The difference is that I’ve practiced structured thinking, or model-building. Rather than talk a lot about what that is, I’m going to work through an example. Continue reading

Social trade

Social mercantilism

Recently I noticed that my model of social capital is fundamentally mercantilist, and that's pretty dumb. I seem to be trying to maintain a favorable balance of trade, trying to earn social capital through meeting others' needs, and trying to minimize the extent to which I "spend down" this capital. I have a tendency to spend down my real capital to accumulate social credit. This may often be counterproductive because most social currencies depreciate rapidly, and if instead I asked for help in ways that built up personal real capital (e.g. skills growth, introductions, etc.), I'd be in a better future position to trade for what I need. The obvious next move here is to figure out where I should be investing in myself instead of piling up social credit. Continue reading

The Apgar of crushes

UPDATE: I think I have enough data to definitively conclude that this list doesn't work. This has strengthened my sense that "crush" isn't used consistently, and that it's an anticoncept that obscures what people really mean. Some attributes I left out seem to have to do with excitement, fear, and intrusive thoughts.

I don’t have one of those secret Facebook groups for people one has a crush on, for reasons similar to why I don’t celebrate International Tell Your Crush Day. However, I did happen to participate in a recent discussion about crushes, and mentioned my proposed replacements for the concept - the same ones I proposed in that blog post:

You enjoy their conversation or company.

You admire one of their character traits.

They are nice to look at.

They are so beautiful it literally hurts to look at pictures of them.

You feel comfortable and safe around them.

They turn you on.

You feel like they understand you.

If they ever truly needed your help, you would want to drop everything to take care of them.

To my surprise and slight chagrin, people interpreted this not as an attempt to taboo “crush” entirely and replace it with more precise language, but to provide a working definition of the term. A couple of people suggested that a good working definition of a crush might be someone who satisfies three or more of these criteria. I’m going to roll with this, and propose this as an Apgar-style test for crushes.

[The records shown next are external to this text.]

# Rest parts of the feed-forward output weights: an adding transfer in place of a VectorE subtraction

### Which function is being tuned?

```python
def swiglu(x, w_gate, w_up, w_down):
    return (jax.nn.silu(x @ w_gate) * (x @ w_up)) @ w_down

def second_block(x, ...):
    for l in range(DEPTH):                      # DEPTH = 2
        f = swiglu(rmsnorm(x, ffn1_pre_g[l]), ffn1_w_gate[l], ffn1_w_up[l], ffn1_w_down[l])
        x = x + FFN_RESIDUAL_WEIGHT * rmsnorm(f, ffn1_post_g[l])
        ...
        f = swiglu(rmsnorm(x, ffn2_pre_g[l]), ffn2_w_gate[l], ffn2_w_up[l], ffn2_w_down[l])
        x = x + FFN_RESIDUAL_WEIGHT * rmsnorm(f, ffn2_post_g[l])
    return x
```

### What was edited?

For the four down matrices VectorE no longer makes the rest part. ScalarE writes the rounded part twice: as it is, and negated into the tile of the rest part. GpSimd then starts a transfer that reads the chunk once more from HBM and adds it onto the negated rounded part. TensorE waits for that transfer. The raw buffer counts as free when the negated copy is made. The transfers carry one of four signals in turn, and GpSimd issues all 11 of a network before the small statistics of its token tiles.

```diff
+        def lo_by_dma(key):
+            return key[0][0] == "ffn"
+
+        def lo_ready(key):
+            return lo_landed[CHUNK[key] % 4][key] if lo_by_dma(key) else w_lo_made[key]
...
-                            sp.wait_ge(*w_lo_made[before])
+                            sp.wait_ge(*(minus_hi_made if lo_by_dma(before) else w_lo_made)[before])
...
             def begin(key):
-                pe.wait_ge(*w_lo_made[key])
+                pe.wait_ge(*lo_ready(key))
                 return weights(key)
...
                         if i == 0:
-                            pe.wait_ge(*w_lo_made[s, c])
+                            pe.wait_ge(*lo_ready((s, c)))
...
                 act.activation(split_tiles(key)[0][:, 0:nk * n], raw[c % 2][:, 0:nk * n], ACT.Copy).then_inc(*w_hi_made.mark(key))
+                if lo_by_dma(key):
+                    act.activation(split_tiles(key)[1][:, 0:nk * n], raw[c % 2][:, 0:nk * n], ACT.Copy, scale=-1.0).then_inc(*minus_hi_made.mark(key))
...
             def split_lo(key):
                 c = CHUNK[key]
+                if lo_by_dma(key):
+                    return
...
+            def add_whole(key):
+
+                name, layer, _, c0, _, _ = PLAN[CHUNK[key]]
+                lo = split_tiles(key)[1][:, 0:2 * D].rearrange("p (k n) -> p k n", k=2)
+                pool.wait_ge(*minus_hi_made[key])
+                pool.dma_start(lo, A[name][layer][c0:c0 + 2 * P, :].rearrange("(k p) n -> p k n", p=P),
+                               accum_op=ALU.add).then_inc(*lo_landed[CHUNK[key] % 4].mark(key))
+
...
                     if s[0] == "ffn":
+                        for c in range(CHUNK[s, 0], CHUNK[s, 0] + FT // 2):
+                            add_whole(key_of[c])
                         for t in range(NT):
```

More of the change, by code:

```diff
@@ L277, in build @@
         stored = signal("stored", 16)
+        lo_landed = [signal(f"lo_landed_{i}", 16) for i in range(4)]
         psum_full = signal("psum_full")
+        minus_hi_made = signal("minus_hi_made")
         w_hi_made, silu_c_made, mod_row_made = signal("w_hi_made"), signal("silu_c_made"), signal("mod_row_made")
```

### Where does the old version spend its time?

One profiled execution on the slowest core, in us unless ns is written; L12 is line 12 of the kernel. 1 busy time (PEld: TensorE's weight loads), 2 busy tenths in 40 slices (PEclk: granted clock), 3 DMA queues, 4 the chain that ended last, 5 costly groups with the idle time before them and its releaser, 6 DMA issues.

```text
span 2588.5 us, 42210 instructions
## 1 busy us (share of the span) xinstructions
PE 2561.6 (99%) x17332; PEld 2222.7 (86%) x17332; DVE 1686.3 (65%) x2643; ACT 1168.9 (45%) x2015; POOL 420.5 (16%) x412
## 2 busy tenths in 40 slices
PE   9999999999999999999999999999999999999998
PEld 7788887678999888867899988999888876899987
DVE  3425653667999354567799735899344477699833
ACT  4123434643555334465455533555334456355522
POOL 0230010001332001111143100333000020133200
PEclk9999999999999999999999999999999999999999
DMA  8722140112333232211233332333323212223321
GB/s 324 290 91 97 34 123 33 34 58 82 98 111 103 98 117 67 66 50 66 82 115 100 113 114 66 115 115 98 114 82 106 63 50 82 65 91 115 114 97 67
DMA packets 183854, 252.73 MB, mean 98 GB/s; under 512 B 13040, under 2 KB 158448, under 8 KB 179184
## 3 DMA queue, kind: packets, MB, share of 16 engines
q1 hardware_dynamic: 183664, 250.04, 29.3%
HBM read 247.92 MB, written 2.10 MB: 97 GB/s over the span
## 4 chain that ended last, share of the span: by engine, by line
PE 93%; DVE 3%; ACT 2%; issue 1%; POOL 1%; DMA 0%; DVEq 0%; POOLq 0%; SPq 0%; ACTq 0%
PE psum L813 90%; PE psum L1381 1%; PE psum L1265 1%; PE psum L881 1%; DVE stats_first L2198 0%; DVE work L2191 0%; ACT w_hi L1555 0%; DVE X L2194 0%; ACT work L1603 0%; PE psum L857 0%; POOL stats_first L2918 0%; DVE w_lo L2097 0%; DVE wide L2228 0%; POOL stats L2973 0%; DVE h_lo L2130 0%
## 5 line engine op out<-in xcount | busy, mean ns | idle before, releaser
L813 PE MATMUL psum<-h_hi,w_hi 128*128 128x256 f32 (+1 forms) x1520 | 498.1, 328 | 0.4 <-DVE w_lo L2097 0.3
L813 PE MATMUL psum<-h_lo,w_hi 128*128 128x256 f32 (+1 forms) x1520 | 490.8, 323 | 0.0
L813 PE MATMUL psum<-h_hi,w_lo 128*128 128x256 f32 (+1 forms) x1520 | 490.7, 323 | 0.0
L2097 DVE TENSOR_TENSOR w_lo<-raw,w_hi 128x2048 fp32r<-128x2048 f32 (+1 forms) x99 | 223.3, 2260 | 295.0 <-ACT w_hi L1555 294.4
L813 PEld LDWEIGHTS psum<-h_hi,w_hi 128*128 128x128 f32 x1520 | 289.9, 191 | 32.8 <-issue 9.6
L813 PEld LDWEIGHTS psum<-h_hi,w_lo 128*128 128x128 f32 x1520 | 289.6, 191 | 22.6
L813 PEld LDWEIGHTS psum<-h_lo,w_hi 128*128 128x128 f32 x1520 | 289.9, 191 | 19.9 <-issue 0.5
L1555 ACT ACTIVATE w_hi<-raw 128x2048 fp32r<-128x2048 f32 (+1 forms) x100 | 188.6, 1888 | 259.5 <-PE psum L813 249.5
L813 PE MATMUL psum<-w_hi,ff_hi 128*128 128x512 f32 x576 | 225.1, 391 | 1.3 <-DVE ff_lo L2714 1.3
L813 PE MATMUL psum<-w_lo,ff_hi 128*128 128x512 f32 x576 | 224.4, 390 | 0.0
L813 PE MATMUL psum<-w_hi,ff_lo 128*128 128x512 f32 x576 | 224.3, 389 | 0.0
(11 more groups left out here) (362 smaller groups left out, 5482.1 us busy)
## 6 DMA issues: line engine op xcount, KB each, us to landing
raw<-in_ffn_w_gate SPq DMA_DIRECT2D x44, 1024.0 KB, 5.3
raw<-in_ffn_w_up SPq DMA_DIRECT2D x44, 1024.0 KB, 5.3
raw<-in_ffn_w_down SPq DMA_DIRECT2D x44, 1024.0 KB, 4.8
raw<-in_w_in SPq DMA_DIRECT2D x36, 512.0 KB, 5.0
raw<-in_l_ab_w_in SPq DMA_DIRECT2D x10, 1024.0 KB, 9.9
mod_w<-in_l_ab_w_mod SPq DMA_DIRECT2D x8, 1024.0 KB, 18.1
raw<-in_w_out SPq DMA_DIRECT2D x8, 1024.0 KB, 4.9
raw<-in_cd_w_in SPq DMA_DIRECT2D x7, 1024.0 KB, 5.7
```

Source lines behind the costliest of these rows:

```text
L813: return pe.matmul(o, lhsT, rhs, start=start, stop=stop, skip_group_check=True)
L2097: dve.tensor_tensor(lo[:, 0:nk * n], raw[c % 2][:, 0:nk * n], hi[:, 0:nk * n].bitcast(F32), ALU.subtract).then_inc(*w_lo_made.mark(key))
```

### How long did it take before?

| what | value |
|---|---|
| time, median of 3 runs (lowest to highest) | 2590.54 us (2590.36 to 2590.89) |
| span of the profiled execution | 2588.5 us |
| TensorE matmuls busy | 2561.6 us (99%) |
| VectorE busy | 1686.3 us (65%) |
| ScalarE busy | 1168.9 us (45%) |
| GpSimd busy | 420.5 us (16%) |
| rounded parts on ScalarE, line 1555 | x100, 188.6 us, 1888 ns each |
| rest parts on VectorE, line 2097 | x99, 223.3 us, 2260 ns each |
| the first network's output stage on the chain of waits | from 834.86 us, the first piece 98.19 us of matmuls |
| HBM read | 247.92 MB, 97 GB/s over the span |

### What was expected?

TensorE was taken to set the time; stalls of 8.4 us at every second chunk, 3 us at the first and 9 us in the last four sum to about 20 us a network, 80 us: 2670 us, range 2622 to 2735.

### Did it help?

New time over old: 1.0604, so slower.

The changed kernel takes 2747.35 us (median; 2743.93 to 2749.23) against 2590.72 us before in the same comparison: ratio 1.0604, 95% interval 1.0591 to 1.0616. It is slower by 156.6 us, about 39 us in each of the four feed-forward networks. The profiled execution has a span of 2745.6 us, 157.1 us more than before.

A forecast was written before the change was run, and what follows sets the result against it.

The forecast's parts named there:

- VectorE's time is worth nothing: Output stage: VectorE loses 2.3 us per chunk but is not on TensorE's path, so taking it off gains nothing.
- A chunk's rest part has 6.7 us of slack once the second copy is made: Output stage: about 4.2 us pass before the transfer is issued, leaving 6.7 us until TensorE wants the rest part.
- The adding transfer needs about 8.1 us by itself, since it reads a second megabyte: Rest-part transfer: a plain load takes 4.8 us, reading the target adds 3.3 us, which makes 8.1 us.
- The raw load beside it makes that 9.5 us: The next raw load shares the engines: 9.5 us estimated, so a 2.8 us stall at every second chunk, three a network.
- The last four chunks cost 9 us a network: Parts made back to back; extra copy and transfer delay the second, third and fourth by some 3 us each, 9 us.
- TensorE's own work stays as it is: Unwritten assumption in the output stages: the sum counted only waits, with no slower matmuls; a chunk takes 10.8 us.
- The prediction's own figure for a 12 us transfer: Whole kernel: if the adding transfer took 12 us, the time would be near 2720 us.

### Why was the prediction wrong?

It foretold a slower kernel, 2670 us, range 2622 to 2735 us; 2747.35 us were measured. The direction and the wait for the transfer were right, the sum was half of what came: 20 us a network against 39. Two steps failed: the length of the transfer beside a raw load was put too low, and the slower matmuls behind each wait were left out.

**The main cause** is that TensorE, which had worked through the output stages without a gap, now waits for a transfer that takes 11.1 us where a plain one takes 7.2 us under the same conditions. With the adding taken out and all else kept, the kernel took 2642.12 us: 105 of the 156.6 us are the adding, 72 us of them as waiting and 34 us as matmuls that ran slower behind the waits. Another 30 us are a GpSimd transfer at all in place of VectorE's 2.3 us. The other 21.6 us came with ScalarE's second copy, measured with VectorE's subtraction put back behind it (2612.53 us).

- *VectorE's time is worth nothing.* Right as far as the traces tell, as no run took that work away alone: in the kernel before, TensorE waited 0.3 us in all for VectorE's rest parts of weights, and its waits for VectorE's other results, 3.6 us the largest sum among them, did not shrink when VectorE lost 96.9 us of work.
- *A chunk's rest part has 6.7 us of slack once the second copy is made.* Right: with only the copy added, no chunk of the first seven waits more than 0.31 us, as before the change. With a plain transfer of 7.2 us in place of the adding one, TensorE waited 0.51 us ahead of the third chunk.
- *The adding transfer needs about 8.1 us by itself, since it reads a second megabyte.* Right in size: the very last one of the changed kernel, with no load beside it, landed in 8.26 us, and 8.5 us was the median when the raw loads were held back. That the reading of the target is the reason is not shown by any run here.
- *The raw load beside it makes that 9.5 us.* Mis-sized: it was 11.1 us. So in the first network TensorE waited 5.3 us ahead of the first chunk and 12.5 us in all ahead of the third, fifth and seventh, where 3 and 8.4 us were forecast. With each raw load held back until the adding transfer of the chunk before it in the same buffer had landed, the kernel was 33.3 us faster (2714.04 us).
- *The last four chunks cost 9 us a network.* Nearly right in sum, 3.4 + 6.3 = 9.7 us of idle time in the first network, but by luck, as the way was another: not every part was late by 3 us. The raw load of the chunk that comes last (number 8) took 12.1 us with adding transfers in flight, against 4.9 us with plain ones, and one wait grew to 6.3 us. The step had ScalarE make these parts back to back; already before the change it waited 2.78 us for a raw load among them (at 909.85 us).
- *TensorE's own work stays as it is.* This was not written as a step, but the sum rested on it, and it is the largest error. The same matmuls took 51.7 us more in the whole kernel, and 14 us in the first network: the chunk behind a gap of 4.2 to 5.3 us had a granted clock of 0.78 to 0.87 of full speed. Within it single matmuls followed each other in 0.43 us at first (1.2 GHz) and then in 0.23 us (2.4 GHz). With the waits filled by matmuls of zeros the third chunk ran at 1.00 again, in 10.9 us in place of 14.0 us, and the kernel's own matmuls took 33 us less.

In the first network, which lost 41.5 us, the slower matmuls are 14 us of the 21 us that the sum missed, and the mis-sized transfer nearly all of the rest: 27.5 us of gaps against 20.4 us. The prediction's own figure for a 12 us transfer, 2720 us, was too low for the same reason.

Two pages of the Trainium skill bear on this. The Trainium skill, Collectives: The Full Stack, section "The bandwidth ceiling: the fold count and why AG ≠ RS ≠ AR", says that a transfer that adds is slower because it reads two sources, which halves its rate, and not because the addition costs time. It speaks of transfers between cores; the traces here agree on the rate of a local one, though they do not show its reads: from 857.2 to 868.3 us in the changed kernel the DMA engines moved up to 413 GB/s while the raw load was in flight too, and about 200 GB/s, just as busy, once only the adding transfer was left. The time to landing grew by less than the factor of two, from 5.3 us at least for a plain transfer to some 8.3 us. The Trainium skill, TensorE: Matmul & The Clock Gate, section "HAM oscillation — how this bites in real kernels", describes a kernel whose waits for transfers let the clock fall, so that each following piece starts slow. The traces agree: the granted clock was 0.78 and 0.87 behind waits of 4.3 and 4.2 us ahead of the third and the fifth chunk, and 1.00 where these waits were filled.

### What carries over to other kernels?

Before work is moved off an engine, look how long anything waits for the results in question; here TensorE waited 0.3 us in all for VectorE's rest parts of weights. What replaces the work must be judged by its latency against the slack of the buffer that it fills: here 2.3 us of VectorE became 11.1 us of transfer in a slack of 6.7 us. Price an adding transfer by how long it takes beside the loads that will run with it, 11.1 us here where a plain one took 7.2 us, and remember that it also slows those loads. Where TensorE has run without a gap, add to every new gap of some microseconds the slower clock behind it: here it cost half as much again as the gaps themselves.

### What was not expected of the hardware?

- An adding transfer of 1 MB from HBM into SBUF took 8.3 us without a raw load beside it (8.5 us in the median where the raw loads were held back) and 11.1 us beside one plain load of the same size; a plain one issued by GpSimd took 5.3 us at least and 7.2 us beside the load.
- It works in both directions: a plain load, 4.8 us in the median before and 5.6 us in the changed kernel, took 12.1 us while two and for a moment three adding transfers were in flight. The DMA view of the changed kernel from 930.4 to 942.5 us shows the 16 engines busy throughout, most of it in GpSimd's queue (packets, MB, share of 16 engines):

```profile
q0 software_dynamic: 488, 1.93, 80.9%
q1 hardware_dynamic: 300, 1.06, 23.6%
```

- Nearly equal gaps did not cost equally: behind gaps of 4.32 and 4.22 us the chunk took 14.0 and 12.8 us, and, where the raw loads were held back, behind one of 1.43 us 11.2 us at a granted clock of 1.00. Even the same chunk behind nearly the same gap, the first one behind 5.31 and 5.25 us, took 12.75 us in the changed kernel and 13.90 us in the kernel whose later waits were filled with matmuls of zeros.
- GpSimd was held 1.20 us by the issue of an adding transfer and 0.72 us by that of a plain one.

The story behind the Apgar score is that Dr Virginia Apgar was tired of people using inconsistent subjective judgment to determine whether a newborn needed medical help, so she developed a health score for newborns. To construct the score, she listed the various criteria someone might use to assess a newborn’s health, and coming up with criteria for “good” (worth 2 points), “OK” (worth 1 point), and “bad” (worth 0 points). A newborn’s score is calculated by adding up all the points. She didn’t use any empirical quantitative methods to develop this, she just… made it up. And it’s so informative that it’s still used in nearly all modern hospitals to this day. This is a very good example of how even very rough, made-up quantifications can make your judgment much better. (For more on this, read How to Measure Anything.)

I’m looking for help validating this test, from people who do use the word “crush” to describe their attitude towards someone. Think of five people you’ve crushed on, and five people you feel warmly towards but do not have a crush on. Then for each person, tally how many of these crush criteria apply. No need to name names, but it would be nice to have the crush scores for both the crushes and non-crushes. By comment is ideal, but it’s fine to message or email me if you want to keep it nonpublic, or even put it in my anonymous feedback form if you don’t want me to know who you are.

The predator in the herd

The first dream:

I am a spider. I want to make friends, but when people see me, they run away. They don’t understand my gestures. They don’t see a friendly face. They don’t think spiders can be friendly. So I build a silken puppet. I teach it to mimic the gestures the other people make. Eventually, the puppet is ready, and I lead it out into the world.

The puppet can pass for human. People try to make friends with the puppet. They care for it, and I make it do things for them, and express affection. But they don’t know there is a spider behind the puppet. Sometimes they notice that the puppet’s motions are a bit restricted, and they ask, “why won’t you let loose so I can see the real you?”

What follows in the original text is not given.